Although the slogan was frequently used, the protest was not formally associated with the activist organization Black Lives Matter.
The event, a “prayer vigil and peaceful protest for George Floyd/against racial injustice,” had been planned by Firmly Rooted Ministries Pastor Tom Donnelly. He had first planned the event for outside the Legacy Center at 925 N Lapeer Rd. (where the Firmly Rooted congregation now meets) Wednesday, June 3.
According to Donnelly, the owner of the Legacy Center had “external pressure” to cancel. Donnelly, who is also the Oxford School Board President, then rescheduled the event to its new location for Friday, June 3, with the approval of Superintendent Tim Throne.
Hours before it was supposed to start, Donnelly cancelled the event again in an announcement on the Firmly Rooted Facebook page.
Donnelly had learned that Oxford Township intended to bill Firmly Rooted or the school district for overtime required by the Sheriff’s Department.
“At that point I had to stop,” Donnelly explained. “I could not put my church in that position.”
Some commented that they were still going anyway. Donnelly went as a private citizen exercising his First Amendment rights. The protest was well-received among passing motorists, with many – especially big rigs – honking, slowing down or giving thumbs-up.
Besides the honking, the protest was quiet and peaceful. Donnelly brought a megaphone, but only used it to address the protesters before and after.
“If you came here agitated because this thing was cancelled, look around,” Donnelly gestured at the crowd before the protest started, “and don’t be agitated anymore. Let it go.”
There was praying, but there was no shouting, no chanting, no cursing. Nor was there looting, arson, property damage or even litter. Donnelly picked up trash afterward, leaving the area cleaner than he found it.
When he had to reschedule, Donnelly intentionally planned for an area that was both public and visible, but far away from any stores or businesses in case things got out of hand.
There was no police presence. No one from the sheriff’s office drove by to check it out. “I would like us to respect the law,” Donnelly requested of the protesters, “which means we’re six feet apart from each other. . . I don’t want anybody saying, ‘you radicals did this or that or the other.’ We’re going to give those people in our community who are fearing no reason to fear.”
Donnelly introduced Greg Myers, a Black man who lives in Oxford and knows Donnelly through his role on the school board.
“You all just don’t know how much this means to me, to my family, for you all to come out here,” said Myers, who came with his wife and five kids. “I just feel that this showing is more important to me than any showing, any protest that’s happened all over this country and all over this world because it’s happening right where I live.”
Pastor Matt Schuler of Holy Cross Oxford Lutheran Church offered an invocation. “Heavenly Father,” he prayed, “this day we acknowledge the life of our brother in Christ and our brother in humanity, George Floyd, who is the most recent in a long line of deaths and injustice. . . In justice, Able’s blood cried out to God from the ground, so also George’s blood cries out to you.
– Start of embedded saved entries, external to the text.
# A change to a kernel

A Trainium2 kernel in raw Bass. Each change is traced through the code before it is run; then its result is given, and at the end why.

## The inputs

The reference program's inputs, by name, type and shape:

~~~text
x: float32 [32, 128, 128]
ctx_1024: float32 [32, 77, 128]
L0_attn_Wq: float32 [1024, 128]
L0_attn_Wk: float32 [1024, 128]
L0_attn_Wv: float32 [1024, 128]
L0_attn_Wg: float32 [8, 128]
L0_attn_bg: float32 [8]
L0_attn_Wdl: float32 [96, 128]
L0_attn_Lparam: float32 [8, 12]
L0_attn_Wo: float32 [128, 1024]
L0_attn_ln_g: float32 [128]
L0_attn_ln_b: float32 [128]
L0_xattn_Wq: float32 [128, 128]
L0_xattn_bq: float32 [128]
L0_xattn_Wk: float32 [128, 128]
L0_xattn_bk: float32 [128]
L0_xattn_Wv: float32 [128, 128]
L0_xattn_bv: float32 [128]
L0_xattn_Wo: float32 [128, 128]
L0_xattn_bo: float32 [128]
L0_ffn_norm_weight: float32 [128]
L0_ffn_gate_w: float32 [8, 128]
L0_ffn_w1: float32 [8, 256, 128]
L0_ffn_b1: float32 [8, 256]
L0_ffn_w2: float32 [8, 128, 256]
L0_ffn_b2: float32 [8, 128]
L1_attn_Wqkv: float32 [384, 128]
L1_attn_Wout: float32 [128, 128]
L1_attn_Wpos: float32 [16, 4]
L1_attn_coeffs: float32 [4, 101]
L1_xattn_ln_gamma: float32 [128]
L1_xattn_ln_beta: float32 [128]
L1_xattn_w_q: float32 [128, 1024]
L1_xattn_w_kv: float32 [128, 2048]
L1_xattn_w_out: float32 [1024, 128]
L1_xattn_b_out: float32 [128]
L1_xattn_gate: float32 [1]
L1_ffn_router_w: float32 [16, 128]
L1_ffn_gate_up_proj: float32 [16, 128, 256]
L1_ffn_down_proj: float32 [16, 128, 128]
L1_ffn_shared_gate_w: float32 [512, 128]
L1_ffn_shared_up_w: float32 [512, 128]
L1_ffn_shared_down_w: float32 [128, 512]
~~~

May we white people be slow to speak and quick to listen to our Black brothers and sisters. May we distinguish those who cry out for justice and peace and those who are only seeking to destroy.”
Caden St. John, who is going into eleventh grade, held a sign that said, “Black lives have always & always will matter!” He said, “I just want to support this movement and Black Lives Matter. The injustice in the police force overall is unreasonable and I want to do my part in protesting it.”
Steve, a resident of Leonard who preferred not to share his last name, proudly waved an American flag. “I’m protesting against racism, protesting against violence of any kind,” he said. “The looters and all the violence and vandalism – destruction is wrong. But everyone should also be treated equally. I don’t know if that cop leaning on that guy’s neck was racist or not, but that shouldn’t happen to anybody ever, period.”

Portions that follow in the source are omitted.